Я прожил в Лошкаревке два дня, командировка моя закончилась, и уезжал я отсюда в город на попутном грузовике, вместе с ребятами, которых провожали в армию. Был теплый весенний вечер, у колхозной конторы собралось все село. Посередине пестрой, гомонливой толпы, вздымая пыль, под баян кружились веселые пары. В сторонке мужики вели степенный разговор о политике, решали трудные проблемы войны и мира — у многих поблескивали на пиджаках боевые ордена и медали. И лишь матери новобранцев не принимали участия в общем веселье. Они стояли в скорбных позах, подперев ладонями щеки, и, казалось, ничего не замечали вокруг, потому что глаза им застилали слезы...

О, слезы наших матерей! Сколько пролито их на земле! Кажется, если бы все до капельки слить в одно место — образовалось бы целое море, в котором можно было бы потопить все человеческие горести, затушить все пожары больших и малых войн. Сейчас и проводы в армию превратились в праздники, но до сих пор не может смириться с этим полное горькой памяти сердце матери, — и сквозит вековая печаль в скорбной позе ее, и как ни крепится она, все равно не выдержит: в последний миг прощания бросится с рыданием на грудь сына. А потом проводит далеко за околицу и до поздней ночи будет стоять, одинокая, все в той же скорбной позе, словно каменная скифская статуя в степи...

Мой знакомый шофер Федя Силкин был печален и все оглядывался по сторонам, ища кого-то в толпе. На него глядели сочувственно. Видимо, все знали, кого он ждет. Девчата подарили ему огромный букет подснежников, к нему подходили ребята, что-то говорили, а он молчал, безучастный ко всему, и все оглядывался.

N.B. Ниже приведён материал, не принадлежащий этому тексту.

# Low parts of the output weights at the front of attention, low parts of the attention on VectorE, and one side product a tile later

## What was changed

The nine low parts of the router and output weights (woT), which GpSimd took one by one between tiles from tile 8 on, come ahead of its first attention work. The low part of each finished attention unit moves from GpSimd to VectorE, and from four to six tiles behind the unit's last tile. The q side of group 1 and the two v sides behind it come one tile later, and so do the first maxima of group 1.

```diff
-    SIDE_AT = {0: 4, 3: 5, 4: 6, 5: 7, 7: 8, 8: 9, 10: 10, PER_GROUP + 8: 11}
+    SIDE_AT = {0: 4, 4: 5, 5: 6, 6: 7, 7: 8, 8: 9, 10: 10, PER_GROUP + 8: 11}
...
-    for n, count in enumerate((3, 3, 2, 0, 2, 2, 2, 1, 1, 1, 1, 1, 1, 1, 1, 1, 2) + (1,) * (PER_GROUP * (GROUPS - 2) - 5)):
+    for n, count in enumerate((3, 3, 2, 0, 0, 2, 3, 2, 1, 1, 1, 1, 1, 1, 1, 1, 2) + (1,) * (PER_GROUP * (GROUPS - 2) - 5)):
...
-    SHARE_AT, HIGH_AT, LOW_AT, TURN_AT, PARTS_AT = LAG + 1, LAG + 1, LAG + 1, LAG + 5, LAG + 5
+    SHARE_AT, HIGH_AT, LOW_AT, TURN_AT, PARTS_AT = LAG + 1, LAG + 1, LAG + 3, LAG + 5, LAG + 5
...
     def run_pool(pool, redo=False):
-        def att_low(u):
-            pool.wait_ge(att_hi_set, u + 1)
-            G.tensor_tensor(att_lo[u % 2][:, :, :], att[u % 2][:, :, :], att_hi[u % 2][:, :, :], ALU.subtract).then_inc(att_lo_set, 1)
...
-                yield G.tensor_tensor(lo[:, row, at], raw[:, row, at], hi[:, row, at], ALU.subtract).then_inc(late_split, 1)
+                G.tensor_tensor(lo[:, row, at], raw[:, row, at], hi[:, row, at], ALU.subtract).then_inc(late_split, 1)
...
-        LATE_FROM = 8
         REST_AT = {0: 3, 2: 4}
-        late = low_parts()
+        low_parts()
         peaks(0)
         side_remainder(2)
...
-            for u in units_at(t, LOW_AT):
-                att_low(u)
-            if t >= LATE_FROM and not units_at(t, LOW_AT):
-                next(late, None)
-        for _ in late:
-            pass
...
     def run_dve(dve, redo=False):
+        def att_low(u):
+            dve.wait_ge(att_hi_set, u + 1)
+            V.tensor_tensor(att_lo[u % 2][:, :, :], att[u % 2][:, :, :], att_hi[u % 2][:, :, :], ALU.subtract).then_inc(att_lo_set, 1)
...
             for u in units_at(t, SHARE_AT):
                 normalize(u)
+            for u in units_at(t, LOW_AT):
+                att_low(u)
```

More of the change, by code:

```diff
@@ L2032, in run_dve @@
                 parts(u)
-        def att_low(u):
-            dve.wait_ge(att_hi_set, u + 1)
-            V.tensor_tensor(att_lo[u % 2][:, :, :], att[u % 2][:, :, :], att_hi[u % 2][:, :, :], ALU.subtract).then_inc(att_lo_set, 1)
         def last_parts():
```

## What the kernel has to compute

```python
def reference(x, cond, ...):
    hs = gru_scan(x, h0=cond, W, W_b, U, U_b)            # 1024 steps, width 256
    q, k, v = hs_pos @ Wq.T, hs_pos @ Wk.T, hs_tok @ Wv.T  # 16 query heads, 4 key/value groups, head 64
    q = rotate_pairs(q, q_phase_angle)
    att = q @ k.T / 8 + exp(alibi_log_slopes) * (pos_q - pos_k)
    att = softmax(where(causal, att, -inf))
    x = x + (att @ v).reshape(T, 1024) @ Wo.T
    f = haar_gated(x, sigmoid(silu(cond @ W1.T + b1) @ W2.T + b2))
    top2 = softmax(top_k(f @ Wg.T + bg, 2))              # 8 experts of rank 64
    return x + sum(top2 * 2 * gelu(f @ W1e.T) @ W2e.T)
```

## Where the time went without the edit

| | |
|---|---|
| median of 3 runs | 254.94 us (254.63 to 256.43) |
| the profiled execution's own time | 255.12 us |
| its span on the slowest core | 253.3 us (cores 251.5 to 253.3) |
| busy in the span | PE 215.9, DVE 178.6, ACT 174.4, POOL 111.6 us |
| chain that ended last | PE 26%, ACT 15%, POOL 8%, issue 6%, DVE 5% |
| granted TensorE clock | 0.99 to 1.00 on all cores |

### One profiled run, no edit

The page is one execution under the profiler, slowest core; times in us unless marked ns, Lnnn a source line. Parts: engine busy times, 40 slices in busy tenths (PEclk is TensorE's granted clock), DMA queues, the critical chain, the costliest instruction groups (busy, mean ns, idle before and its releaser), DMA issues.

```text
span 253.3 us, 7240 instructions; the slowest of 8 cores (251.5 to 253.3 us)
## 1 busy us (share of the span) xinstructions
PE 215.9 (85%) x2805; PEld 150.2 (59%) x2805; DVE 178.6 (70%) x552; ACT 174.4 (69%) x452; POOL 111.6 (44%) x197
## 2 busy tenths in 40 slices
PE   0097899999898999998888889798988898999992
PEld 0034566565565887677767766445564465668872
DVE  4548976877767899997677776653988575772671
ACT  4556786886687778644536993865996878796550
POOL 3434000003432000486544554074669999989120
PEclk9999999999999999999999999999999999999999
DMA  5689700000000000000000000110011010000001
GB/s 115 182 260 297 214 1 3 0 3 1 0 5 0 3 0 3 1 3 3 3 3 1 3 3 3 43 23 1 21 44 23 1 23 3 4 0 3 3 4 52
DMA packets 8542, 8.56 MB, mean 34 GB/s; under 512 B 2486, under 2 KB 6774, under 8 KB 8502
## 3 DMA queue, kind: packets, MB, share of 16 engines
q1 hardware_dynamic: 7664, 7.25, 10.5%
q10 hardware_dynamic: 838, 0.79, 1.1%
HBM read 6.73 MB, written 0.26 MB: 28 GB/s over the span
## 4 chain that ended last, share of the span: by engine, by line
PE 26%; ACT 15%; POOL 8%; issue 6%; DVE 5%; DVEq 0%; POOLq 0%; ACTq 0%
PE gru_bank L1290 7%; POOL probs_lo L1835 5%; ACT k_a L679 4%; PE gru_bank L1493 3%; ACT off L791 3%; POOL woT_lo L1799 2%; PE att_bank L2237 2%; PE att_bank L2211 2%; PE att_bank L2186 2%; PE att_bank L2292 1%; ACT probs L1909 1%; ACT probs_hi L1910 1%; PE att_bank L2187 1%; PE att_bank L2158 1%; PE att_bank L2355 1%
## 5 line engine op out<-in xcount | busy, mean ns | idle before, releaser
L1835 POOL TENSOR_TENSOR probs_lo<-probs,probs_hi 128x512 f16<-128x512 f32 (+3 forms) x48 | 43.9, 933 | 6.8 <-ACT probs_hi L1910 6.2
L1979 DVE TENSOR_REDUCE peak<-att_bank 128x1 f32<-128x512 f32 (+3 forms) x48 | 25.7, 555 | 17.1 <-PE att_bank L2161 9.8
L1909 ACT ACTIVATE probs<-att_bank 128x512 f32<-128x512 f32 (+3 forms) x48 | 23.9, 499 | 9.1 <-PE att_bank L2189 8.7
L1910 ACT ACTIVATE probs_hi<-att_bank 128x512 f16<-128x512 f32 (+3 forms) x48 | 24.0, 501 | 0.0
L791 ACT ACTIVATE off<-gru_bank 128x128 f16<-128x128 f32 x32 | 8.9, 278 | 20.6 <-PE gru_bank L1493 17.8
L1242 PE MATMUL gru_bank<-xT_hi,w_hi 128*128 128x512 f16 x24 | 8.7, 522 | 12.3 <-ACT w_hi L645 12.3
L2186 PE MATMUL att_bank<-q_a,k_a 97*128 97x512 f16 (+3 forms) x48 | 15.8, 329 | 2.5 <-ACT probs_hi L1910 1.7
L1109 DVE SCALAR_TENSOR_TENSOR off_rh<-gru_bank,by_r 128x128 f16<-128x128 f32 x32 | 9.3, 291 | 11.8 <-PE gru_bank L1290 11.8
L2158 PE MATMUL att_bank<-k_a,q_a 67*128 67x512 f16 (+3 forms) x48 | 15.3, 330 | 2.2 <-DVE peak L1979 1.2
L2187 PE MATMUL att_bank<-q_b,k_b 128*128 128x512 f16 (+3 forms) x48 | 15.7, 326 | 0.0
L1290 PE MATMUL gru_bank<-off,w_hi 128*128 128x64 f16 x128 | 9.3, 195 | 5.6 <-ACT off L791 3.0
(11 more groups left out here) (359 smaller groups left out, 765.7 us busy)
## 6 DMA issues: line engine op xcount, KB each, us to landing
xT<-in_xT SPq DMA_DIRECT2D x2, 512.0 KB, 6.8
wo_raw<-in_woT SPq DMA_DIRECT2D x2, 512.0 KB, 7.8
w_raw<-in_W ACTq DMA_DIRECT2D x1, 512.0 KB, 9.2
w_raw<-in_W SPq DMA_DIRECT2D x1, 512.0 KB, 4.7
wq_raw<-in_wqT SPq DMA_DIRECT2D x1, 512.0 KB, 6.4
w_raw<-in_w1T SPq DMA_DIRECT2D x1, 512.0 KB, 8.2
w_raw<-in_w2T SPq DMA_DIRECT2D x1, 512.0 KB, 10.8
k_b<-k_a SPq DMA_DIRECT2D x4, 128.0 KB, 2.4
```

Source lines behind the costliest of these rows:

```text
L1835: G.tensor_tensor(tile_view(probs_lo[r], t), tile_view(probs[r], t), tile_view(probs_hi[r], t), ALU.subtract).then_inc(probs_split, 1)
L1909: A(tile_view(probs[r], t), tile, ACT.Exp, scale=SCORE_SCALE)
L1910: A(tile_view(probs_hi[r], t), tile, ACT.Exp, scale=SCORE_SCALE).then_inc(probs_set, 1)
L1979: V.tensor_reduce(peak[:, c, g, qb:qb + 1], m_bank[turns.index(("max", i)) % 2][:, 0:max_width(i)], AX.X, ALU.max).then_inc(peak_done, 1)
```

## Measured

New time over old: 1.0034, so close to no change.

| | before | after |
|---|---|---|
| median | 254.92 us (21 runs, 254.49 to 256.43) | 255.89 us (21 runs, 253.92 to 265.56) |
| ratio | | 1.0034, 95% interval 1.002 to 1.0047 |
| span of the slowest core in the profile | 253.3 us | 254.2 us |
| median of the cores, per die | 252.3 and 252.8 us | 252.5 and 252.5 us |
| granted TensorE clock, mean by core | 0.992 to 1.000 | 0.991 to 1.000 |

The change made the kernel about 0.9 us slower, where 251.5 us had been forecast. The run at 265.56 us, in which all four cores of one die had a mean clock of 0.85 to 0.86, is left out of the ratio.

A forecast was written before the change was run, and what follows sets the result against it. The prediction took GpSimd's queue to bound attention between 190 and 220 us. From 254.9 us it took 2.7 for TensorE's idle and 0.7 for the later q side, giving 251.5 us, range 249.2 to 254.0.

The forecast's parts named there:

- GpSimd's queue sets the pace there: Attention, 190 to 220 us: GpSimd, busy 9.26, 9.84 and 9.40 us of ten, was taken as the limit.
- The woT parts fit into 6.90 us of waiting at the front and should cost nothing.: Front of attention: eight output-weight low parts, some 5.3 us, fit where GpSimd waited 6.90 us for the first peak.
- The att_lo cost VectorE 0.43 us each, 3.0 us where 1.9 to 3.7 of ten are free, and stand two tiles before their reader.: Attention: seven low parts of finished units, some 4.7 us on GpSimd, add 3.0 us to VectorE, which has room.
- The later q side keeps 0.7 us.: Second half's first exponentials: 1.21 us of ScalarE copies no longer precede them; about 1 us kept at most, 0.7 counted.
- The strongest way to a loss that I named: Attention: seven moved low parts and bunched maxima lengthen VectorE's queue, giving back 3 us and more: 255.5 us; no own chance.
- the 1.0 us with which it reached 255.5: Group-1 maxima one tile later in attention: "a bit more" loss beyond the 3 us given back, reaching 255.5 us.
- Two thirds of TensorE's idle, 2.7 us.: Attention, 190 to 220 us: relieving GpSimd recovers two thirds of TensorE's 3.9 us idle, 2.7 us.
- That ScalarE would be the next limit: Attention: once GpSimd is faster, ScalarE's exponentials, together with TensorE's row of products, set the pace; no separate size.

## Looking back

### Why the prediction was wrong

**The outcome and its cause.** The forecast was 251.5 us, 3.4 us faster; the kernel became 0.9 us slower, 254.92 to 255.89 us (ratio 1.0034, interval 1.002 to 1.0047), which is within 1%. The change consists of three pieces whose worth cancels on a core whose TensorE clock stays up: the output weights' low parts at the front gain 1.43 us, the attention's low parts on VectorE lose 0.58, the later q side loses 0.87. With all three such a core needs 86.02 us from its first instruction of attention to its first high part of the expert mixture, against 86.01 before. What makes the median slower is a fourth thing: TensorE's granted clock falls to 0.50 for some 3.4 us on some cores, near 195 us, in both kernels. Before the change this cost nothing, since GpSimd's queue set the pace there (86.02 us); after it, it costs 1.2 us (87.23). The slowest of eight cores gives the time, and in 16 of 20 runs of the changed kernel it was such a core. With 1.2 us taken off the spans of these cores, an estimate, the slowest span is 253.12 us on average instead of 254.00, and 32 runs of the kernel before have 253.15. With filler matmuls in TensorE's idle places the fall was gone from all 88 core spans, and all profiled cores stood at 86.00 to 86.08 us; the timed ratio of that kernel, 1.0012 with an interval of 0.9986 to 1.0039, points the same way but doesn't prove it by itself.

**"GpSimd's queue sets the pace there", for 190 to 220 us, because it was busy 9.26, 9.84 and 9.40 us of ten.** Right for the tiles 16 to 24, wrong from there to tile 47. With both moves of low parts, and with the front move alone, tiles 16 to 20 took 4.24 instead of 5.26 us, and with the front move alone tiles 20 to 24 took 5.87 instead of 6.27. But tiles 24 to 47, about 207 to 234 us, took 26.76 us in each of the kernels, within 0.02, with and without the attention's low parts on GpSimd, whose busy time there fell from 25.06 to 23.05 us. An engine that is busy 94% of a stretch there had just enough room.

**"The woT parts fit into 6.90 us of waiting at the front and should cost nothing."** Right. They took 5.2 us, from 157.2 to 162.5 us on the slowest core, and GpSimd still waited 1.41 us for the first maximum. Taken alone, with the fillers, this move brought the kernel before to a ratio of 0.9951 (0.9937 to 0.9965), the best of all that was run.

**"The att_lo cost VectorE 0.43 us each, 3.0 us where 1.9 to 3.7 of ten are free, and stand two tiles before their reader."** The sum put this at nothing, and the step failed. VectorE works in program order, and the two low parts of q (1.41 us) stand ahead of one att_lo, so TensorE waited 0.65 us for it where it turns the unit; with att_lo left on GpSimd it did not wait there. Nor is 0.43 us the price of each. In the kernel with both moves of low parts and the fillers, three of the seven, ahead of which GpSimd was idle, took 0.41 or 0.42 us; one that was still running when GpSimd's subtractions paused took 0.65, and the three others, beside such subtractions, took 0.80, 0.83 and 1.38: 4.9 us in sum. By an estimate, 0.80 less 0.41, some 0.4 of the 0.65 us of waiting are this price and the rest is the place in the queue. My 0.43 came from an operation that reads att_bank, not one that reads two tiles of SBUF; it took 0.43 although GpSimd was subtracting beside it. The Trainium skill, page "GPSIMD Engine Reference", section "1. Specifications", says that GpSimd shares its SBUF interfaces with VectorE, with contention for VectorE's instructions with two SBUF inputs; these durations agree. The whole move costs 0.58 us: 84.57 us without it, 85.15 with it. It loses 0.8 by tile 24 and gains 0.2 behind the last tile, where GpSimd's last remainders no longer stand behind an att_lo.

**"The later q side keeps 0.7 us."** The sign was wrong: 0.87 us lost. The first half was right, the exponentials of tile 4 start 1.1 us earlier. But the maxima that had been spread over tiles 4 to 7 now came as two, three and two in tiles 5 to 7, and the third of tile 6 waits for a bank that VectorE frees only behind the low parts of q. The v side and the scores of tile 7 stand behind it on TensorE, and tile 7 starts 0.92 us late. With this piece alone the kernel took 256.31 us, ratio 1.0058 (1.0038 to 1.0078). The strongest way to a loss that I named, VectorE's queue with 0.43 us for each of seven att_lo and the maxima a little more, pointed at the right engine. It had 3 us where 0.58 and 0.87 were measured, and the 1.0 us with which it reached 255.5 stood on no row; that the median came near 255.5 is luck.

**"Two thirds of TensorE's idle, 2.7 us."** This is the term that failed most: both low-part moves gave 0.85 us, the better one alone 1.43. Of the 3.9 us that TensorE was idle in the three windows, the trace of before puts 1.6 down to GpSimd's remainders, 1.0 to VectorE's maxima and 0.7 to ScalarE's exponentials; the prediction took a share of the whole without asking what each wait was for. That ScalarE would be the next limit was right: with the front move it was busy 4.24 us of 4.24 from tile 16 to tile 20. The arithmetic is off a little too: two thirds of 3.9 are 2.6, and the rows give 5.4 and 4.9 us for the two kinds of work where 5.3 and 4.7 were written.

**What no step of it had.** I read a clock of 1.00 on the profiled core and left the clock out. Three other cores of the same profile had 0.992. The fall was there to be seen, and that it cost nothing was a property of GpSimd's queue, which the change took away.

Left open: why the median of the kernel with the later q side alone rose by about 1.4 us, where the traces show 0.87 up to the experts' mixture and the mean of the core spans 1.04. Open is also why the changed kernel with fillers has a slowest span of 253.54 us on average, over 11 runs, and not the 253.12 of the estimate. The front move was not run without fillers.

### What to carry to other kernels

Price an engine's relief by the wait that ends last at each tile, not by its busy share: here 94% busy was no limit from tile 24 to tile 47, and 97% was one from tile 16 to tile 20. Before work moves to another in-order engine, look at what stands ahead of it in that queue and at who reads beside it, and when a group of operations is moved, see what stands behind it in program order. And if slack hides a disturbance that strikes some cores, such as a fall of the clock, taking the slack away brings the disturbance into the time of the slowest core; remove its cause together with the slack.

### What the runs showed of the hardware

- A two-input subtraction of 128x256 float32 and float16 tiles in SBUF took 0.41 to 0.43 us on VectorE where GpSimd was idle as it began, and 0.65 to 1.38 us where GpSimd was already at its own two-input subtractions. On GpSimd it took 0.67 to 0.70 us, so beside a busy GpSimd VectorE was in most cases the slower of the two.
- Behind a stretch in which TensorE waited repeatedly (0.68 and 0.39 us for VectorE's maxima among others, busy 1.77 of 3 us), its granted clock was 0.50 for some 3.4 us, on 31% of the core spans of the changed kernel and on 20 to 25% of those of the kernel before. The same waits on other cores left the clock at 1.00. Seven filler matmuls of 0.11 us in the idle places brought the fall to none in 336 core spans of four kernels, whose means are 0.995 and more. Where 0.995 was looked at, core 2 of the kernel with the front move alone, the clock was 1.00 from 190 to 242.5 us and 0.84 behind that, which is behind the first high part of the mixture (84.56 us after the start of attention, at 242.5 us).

К конторе подкатил разукрашенный лозунгами и цветами грузовик, в толпе послышались последние напутственные выкрики, приглушенный плач. Какой-то сухонький старичок с орденом Георгия Победоносца на парусиновом пиджачке вертелся около громадного детины — наверное, внука, и все поучал дребезжащим голоском:

Ты, Леха, смотри — от службы не отказывайся, на службу не напрашивайся, держись серединки. Солдат — это такое дело: одному — кресты, другому — голова в кусты...

Леха неловко топтался на длинных циркулях-ногах и невнятно гудел:

Чего уж ты, дед... Не война ведь...

Дотлевала желтая полоска зари, сиреневые сумерки затопили все вокруг, когда, наконец, выехали мы из села. В неясной мгле разметнулась до горизонта вечерняя степь, придорожные березовые колки клубились зеленым дымком молодой листвы, белые и синие от подснежников поляны мелькали по сторонам. Пресно пахло талой землей и горечью прошлогодней полыни. Первые звезды остро проклюнулись в небе — крупные и зеленые, какие бывают только в степи. И все присмирели в кузове грузовика, ребятам стало немного грустно от этого нахлынувшего простора родных степей — что там ждет впереди...

Но была весна, счастливая пора…

И когда отъехали от деревни километра три, кто-то из парней удивленно крикнул:

Смотри, хлопцы, девчонка!

В стороне от дороги, у сквозного березового колка виднелась маленькая женская фигурка в белом платье. Ее невозможно было уже разглядеть в темноте, но Федя Силкин вскочил на ноги и закричал, махая фуражкой:

Таня! Танечка-а! Жди меня-а!

Фигурка не шевельнулась и продолжала стоять до тех пор, пока не растаяла во тьме...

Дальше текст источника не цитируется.